This story is really about why females (both laboratory animals and humans) must be properly represented in medical research designed to alleviate pain. But the National Institutes of Health (NIH) primer which generated this article deals specifically with “Sex as a Biological Variable”(SABV).
Why “sex” rather than “gender”? It seems that, until fairly recently, “sex” and “gender” have been used pretty much interchangeably. But the two terms are now developing distinctly divergent definitions.
“Sex” refers to the anatomical and biological differences between the sexes. In today’s lexicon, “gender” is a lot more vague. Its modern usage generally refers to the variations between the societal roles played by women and men.
So after that digression into the dictionary, let’s get back to “Sex as a Biological Variable”. It’s a concept that relates to the practice of pain medicine.
What does “Sex as a Biological Variable” mean?
In 2016, a panel of 13 experts from 9 countries produced a set of guidelines known as Sex and Gender Equity in Research (SAGER). Traditional research recognized only the reproductive anatomical differences between men and women. The multitude of other significant physiological and biological differences between men and women was largely ignored.
In the United States, the NIH addressed this problem. In 2016, it produced an SABV policy that requires researchers to consider sex in the design of both human and animal research projects. These policies reflect the increasing awareness that medical research has generally failed to recognize and control for sex and gender differences in designing studies.
Historically, medical research assumed men and women are generally the same in most respects
So, the common wisdom held, research on men would also apply equally to women. The falsity of this paternalistic assumption has become more and more apparent as significant physiological and biological differences between the sexes have been discovered.
For example, several drugs have been recalled because women suffered severe adverse effects. The testing on those drugs was performed on a population that included insufficient numbers of women.

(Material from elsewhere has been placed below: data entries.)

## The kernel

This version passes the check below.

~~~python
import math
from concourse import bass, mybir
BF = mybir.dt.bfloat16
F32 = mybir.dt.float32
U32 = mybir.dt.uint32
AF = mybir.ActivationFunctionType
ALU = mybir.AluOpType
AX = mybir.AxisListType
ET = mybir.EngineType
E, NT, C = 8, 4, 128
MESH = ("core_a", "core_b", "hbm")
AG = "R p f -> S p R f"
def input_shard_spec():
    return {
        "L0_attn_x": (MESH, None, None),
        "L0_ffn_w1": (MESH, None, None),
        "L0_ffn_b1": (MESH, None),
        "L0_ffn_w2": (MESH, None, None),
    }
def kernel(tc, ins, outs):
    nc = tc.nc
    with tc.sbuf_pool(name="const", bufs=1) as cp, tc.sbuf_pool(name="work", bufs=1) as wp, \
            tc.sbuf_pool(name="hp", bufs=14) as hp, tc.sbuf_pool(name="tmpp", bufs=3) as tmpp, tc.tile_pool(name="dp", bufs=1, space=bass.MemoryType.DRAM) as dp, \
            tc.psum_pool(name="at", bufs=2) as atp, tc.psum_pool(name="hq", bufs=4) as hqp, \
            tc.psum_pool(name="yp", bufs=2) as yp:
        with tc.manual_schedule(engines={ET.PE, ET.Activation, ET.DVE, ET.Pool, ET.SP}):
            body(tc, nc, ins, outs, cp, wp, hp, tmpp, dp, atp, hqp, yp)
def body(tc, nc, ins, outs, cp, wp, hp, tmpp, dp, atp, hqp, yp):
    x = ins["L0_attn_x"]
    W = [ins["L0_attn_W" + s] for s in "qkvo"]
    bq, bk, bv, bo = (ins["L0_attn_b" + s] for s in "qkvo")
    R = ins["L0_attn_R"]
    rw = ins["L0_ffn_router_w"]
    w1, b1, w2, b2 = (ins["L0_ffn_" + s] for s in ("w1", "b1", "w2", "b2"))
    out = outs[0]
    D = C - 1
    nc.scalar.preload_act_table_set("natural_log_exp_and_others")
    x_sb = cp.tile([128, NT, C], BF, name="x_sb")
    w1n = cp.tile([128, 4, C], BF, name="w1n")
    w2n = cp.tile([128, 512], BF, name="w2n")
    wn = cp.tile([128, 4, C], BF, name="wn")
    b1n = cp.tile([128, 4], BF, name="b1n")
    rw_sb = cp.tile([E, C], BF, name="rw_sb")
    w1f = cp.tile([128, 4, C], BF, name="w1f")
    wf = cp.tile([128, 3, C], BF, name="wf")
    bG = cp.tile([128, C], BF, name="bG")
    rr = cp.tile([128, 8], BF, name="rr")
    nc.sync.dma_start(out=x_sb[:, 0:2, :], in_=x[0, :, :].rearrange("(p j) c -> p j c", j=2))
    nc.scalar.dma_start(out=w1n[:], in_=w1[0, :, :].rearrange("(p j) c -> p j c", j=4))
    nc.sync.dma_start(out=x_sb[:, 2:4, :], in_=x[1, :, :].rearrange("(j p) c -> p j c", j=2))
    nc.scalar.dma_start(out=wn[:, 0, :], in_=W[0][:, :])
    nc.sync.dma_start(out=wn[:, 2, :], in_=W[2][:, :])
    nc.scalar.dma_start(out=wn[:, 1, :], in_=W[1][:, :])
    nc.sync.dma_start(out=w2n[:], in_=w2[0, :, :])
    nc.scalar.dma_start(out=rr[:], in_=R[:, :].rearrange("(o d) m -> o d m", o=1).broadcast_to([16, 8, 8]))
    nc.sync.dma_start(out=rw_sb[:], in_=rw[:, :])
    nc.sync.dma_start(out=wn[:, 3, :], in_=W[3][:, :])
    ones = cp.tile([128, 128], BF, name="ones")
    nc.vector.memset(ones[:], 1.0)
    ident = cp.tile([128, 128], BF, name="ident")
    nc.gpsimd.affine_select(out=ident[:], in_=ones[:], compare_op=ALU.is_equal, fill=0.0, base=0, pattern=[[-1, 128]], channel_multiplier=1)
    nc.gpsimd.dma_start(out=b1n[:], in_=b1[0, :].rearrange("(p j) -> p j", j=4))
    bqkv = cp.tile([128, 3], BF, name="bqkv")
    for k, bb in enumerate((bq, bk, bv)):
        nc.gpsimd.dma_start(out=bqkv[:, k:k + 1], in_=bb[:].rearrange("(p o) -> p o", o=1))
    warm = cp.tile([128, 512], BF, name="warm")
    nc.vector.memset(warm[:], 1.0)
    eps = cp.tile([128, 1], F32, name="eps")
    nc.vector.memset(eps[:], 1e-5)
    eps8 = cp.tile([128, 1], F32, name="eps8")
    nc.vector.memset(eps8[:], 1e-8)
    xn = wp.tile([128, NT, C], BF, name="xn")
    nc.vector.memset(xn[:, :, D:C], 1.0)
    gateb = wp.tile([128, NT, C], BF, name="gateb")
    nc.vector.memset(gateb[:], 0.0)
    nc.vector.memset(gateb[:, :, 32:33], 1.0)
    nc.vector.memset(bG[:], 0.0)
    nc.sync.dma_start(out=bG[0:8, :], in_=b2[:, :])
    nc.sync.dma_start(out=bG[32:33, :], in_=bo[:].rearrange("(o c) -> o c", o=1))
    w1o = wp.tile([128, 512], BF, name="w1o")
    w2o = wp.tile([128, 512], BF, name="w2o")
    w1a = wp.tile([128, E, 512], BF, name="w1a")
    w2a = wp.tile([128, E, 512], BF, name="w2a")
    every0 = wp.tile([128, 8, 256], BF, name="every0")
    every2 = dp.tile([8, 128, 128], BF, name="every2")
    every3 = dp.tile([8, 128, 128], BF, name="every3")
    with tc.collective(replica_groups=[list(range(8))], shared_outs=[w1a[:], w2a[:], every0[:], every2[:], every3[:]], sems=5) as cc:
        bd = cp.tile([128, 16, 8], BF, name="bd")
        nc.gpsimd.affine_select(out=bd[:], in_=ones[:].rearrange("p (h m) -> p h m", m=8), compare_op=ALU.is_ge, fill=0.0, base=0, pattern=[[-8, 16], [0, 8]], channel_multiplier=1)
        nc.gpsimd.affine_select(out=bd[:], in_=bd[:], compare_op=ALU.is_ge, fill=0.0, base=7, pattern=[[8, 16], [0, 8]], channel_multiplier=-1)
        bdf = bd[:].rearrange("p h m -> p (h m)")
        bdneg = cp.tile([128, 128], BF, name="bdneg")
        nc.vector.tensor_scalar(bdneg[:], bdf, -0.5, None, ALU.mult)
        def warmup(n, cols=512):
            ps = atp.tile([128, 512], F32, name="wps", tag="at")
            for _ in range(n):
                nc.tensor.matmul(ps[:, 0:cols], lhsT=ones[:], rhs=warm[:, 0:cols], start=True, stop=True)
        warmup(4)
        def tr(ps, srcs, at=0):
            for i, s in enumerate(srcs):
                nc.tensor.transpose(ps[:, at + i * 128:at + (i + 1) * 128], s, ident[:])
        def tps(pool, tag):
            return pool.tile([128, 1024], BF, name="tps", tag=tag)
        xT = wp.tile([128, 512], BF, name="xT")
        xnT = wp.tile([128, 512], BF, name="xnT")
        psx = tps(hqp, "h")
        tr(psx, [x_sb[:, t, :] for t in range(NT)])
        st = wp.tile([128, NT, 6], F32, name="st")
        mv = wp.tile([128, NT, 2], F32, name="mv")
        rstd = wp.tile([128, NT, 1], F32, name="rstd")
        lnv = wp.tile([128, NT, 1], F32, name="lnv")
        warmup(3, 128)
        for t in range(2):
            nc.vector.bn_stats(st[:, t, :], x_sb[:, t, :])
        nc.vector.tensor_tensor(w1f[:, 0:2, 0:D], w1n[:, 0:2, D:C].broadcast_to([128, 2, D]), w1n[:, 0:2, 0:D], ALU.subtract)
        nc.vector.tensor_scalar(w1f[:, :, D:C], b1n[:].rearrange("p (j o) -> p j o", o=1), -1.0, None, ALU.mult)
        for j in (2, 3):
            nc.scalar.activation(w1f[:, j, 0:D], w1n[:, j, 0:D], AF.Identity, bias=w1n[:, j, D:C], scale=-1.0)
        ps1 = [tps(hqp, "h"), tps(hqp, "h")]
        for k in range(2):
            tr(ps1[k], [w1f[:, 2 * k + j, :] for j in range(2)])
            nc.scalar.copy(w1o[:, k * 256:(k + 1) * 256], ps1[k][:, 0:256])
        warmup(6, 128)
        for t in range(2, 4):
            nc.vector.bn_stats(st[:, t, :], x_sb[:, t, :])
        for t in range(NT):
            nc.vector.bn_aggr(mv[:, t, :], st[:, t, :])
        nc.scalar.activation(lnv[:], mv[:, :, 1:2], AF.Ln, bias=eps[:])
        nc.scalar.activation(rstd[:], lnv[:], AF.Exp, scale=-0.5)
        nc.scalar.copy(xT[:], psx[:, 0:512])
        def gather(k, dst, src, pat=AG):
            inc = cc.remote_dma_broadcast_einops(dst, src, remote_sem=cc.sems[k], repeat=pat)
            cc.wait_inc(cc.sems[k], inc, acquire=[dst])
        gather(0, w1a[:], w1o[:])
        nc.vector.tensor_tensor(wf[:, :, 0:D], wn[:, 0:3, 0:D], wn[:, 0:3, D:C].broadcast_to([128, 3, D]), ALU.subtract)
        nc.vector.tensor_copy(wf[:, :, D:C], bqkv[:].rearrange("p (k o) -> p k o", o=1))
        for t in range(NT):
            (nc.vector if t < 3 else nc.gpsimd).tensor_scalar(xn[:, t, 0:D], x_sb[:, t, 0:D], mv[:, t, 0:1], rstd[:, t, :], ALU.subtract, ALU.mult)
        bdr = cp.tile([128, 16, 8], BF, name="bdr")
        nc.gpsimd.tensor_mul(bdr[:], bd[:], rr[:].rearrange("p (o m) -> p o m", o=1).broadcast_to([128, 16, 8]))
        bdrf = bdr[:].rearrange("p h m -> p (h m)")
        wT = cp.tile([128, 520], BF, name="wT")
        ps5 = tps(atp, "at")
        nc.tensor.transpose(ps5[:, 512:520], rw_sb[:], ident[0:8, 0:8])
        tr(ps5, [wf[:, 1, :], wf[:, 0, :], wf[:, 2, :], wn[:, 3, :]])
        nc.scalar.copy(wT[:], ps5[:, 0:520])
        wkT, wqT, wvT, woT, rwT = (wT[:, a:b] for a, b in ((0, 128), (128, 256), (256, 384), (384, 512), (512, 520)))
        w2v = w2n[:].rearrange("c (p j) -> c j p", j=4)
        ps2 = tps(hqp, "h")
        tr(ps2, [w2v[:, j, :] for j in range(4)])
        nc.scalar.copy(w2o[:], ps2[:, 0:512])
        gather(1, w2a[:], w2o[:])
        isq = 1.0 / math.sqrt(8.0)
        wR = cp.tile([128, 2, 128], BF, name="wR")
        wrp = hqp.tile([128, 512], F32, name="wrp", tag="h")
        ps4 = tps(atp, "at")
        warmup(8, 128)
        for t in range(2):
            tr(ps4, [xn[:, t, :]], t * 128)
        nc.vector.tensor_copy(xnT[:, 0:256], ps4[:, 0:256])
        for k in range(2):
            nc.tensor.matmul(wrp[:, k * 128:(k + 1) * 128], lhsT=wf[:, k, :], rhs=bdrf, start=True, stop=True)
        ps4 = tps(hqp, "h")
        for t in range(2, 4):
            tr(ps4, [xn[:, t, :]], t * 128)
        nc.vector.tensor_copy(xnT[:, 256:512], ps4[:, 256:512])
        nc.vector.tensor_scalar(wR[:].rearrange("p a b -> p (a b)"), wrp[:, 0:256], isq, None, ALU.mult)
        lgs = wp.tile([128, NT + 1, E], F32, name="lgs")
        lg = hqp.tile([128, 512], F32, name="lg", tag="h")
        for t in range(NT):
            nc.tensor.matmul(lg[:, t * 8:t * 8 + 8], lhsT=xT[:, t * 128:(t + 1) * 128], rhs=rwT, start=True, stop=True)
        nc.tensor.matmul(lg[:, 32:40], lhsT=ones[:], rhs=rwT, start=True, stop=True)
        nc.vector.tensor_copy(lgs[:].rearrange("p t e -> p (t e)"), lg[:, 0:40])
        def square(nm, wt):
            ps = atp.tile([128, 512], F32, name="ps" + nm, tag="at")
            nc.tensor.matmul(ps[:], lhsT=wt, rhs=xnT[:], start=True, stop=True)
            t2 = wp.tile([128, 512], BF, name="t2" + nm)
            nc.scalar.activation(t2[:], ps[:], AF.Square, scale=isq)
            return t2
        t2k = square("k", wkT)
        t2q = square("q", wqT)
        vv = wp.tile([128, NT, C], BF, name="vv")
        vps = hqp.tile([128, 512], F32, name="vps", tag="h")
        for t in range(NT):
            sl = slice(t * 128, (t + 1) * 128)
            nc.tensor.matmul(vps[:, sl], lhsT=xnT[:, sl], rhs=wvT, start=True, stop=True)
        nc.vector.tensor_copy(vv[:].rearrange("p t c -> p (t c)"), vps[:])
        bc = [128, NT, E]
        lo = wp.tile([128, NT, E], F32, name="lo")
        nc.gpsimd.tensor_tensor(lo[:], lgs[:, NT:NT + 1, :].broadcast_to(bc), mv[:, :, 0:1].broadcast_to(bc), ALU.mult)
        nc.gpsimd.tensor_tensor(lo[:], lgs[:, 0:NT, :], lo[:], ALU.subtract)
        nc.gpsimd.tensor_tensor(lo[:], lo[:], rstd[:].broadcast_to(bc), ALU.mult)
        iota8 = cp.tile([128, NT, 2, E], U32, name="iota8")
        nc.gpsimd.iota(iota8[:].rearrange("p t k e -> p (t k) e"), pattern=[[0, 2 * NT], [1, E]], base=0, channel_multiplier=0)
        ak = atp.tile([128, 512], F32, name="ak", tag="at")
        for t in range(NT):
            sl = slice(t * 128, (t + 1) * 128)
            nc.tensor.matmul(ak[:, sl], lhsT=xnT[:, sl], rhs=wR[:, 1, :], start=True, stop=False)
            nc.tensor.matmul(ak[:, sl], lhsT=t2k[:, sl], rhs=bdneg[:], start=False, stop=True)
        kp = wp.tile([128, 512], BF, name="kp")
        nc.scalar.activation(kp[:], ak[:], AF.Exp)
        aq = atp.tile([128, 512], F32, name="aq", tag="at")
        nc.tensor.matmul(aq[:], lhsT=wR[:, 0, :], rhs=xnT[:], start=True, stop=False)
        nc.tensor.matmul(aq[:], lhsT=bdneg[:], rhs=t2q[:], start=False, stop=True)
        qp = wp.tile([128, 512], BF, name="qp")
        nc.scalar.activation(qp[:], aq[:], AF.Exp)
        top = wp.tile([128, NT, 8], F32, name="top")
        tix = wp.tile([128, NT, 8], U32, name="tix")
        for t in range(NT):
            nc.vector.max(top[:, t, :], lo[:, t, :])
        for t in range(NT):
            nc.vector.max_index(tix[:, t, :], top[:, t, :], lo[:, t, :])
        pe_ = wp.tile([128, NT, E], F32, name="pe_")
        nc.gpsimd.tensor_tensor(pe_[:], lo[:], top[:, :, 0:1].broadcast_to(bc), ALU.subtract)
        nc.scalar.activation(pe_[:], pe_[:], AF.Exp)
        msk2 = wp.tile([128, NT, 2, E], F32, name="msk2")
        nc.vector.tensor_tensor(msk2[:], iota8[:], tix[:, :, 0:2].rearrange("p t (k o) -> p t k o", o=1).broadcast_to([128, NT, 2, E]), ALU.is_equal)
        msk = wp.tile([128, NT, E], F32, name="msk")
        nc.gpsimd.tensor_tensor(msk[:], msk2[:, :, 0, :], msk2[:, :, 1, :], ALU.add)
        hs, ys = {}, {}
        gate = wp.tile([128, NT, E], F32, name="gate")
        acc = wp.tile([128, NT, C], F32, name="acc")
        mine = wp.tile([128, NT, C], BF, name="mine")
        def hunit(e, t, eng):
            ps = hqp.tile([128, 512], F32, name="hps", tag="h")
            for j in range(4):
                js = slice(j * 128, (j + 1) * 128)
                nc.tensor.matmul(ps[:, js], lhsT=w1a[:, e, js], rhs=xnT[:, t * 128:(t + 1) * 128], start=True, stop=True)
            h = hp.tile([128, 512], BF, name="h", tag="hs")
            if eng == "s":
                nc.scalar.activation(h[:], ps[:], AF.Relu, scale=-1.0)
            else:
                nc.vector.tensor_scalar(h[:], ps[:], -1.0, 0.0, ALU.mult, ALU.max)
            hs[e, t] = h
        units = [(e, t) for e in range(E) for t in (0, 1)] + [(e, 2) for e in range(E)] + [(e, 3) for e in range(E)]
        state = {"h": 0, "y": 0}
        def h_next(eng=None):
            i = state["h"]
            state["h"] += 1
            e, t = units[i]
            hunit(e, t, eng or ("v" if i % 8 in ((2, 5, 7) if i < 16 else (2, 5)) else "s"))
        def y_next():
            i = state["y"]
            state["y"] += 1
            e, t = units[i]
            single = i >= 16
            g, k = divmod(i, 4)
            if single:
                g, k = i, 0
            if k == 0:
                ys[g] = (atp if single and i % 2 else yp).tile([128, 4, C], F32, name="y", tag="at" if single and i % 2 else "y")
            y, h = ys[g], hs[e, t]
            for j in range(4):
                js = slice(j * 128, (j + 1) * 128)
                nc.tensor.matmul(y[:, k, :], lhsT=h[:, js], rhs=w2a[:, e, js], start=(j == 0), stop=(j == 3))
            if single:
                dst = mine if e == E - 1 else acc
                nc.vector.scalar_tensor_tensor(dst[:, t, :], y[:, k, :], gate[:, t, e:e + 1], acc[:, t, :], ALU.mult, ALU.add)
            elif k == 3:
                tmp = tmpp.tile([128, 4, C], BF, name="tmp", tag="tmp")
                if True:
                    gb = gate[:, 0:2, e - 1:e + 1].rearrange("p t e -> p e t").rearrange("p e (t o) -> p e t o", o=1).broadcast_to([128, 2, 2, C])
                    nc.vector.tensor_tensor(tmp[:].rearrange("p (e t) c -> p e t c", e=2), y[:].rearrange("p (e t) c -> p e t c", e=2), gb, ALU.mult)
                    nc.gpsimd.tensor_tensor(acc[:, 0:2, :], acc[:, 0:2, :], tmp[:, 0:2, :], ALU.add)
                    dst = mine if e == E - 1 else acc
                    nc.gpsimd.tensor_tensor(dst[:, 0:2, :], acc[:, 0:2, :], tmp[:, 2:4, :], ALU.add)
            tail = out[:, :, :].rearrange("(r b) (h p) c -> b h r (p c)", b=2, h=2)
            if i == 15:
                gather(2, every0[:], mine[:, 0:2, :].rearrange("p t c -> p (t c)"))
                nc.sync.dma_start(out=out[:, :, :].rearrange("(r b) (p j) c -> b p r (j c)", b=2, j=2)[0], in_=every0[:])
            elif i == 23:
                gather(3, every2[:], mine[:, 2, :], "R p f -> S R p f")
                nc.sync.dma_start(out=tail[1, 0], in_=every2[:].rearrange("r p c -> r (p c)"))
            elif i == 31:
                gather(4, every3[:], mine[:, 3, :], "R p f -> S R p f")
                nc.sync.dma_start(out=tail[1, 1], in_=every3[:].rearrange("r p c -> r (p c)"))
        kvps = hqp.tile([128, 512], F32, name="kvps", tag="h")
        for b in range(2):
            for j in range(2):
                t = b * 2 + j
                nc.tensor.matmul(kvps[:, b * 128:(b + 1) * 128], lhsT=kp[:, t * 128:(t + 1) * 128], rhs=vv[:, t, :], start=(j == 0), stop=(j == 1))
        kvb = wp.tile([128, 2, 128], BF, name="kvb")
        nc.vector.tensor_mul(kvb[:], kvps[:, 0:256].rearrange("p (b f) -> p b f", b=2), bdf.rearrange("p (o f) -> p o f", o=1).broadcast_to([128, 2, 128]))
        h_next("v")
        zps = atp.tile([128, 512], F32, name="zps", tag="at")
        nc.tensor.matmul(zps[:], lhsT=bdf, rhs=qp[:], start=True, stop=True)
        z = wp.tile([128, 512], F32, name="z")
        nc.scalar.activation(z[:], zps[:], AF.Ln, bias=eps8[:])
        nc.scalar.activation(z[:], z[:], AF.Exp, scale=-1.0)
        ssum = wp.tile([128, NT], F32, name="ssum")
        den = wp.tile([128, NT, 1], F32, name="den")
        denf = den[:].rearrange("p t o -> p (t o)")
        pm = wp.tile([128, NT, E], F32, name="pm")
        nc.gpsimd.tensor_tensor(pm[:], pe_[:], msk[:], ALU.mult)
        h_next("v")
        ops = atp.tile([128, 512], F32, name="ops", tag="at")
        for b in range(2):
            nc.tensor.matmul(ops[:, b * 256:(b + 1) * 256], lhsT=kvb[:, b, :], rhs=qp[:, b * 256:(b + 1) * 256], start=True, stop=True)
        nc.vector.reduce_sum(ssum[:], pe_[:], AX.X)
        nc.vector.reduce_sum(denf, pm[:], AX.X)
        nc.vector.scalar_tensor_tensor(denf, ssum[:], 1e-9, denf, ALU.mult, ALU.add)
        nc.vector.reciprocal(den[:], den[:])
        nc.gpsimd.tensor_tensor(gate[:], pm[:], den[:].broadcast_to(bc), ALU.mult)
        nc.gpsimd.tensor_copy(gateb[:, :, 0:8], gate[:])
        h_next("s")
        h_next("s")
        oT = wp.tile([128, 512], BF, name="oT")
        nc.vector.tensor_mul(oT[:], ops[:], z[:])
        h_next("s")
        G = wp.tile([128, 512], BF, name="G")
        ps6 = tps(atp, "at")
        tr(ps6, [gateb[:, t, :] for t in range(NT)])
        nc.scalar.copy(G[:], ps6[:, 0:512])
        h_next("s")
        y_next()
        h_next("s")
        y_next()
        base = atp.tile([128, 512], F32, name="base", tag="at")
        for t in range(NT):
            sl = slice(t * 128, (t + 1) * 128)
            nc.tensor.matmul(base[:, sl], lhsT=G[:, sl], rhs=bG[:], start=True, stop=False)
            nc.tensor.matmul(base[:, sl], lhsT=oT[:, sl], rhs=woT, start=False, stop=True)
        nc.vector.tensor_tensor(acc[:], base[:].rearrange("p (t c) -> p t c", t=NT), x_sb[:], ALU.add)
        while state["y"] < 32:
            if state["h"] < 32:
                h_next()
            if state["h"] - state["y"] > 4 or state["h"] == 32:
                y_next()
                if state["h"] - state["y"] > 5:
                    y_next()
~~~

In 2018, the NIH introduced a new primer on pain research
The new guidelines were presented at the annual scientific meeting of the American Pain Society, held in Anaheim, California. The document explains both why and how SABV must be included in basic, preclinical, and clinical pain research.
The research underlying the NIH primer exposed laboratory testing that over utilized male animals. Little attention was paid to different responses between the sexes. The failure to sort findings into male and female categories resulted in a flawed databank.
Inna Belfer, M.D., PhD, the Program Director of the Basic and Mechanistic Research Branch of the National Institute of Health’s National Center for Complementary and Integrative Health (imagine the size of her business card), was the lead author of the NIH primer.
“A systematic analysis of large databases has revealed that sex and/or gender remain independent and important biological variables that influence disease development and outcomes,” said Dr. Belfer. “Despite this, in preclinical research, including investigations on pain and analgesia, laboratories often use only cells and animals from a single sex to study diseases that affect both men and women.”
Females are underrepresented in the vast majority of pain research studies
Roger Fillingim, PhD, is the director of the University of Florida Pain Research Center and a past president of the American Pain Society. He said, that the NIH primer marks significant and long overdue progress in pain research. “We’ve known for some time, especially in preclinical research, that females are underrepresented in the vast majority of research studies.”
“What’s even more important is that some of the fundamental mechanisms that drive pain differ qualitatively in male and female animals,” Fillingim added. “Let’s say we’ve been hot on the trail of some mechanism and we’re closing in, getting the story all figured out. We develop a drug to target the mechanism, the drug gets to humans, and then the drug fails miserably, because no one bothered to look at the fact that the mechanism may have completely different effects in men versus women.”
“Studying female-dominated pain conditions using male animals sort of adds insult to injury”
“There’s a real disconnect there, Fillingim continued. This has been met with a lot of opposition, because it makes life more complicated in some ways. It does require consideration of statistical issues that investigators may not previously have had to think about, but ultimately it makes better science.”
Women are more likely than men to develop certain pain conditions that afflict both sexes. But we often don’t know why that’s true. We know that several chronic pain disorders occur only in women. But, once again, we don’t know why. That’s why it’s mandatory that pain medicine researchers give full recognition to the vital differences between the sexes. The new SABV standards are now being implemented. When that process is complete, the status of women within the field of pain medicine research will at last be elevated to equality with men.